そして92年、選挙で公約しても一向に実行されないことに耐えられずチャベスがクーデターを起こすが失敗。しかし捕まった彼の「現時点では失敗」という言葉に多くの国民が目を覚まさせられたという。
実際、その後選挙があるたびに2大政党は票を減らし、人々は左翼政党に投票するようになり、政治的力関係が変化して今に至る。
困難なこととして、「政策先行で、それを支える組織が追いついていない」といいます。いかに新機構を作るか、どのように国民の末端まで財産を共有することができるのか、アメリカ帝国主義の傀儡勢力の妨害、破壊工作とのたたかいなど課題は尽きません。

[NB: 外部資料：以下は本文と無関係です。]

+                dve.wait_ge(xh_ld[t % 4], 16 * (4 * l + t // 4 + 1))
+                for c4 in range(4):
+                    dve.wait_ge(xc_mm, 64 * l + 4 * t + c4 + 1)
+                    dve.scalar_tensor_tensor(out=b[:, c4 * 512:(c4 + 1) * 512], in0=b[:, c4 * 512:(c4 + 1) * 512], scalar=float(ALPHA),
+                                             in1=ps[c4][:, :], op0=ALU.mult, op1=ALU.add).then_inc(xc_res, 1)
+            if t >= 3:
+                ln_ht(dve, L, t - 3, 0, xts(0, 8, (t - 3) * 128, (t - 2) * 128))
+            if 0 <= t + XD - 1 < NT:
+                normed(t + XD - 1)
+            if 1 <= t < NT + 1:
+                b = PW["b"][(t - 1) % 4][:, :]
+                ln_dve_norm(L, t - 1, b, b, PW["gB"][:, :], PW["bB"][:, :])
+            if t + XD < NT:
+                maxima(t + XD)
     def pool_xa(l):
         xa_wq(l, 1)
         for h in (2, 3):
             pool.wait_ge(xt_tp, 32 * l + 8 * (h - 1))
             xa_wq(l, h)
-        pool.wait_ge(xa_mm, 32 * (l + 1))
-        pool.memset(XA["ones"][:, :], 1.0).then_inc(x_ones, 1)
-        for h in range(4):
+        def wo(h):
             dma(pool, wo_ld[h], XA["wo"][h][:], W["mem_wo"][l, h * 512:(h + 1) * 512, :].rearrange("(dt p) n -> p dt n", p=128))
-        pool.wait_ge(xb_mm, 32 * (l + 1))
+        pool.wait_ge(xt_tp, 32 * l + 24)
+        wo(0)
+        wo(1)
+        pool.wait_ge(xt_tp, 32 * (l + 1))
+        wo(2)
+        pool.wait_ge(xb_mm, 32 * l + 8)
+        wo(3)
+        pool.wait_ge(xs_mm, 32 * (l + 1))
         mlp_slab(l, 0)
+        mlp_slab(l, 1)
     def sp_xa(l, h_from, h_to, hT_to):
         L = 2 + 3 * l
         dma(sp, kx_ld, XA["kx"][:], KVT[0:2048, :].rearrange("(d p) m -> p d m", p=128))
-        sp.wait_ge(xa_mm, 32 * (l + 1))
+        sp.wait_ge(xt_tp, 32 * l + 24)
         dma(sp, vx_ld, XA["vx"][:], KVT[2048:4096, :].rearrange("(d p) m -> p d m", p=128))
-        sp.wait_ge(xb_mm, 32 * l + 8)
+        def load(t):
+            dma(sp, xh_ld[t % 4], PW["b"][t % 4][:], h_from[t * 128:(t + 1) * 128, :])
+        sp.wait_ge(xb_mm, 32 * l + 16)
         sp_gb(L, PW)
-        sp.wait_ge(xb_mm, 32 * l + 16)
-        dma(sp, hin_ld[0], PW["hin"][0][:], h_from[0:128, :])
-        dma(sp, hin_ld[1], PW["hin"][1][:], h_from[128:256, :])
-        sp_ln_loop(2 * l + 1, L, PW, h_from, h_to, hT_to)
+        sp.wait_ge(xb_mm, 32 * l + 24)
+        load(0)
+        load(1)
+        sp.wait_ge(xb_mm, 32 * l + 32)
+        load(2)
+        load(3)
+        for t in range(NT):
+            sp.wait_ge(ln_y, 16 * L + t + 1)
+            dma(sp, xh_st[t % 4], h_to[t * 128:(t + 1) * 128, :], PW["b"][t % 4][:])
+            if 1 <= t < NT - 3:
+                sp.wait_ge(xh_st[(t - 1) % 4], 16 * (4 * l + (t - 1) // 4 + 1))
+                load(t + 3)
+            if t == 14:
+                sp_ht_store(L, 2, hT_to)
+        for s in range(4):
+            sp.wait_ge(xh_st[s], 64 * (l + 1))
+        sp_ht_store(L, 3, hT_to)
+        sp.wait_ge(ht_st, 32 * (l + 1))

新自由主義とのたたかいでは、「米州自由貿易協定(FTAA)をアメリカが進めようとしていることに対して「ボリーバル的対案」を出し、南米間協力を進めようとしている。南米諸国は同じ問題を抱えているので、支持が集まっている。アメリカ帝国主義はいま、たいへんな敗北を喫しつつあることに注目してほしい」と力強く語りました。
日本原水協からは「核戦争阻止、核兵器廃絶、被爆者援護連帯」の基本3目標を説明しました。ブッシュ大統領が、自分のところの核兵器はいいが、新しい国が持とうとするのはダメだといっていることを紹介すると、ジョニさんからは「頭おかしいですよね。世界の公敵はブッシュです」と返ってきました。日本にいる26万人の被爆者の状況は少しずつ良くなってきているが、日本政府が情け深いのではなく、たたかいによって勝ち取られてきたこと、唯一の被爆国として圧倒的な核兵器廃絶の世論を力に日本政府を動かしていきたいと伝え、夏の原水爆禁止世界大会への招待状を渡しました。
懇談終了後、「すみやかな核兵器の廃絶のために」署名に快くサインしてくれました。
最後に記念写真を撮影。
ベネズエラ代表団は4月14日まで全国17都市を回る予定です。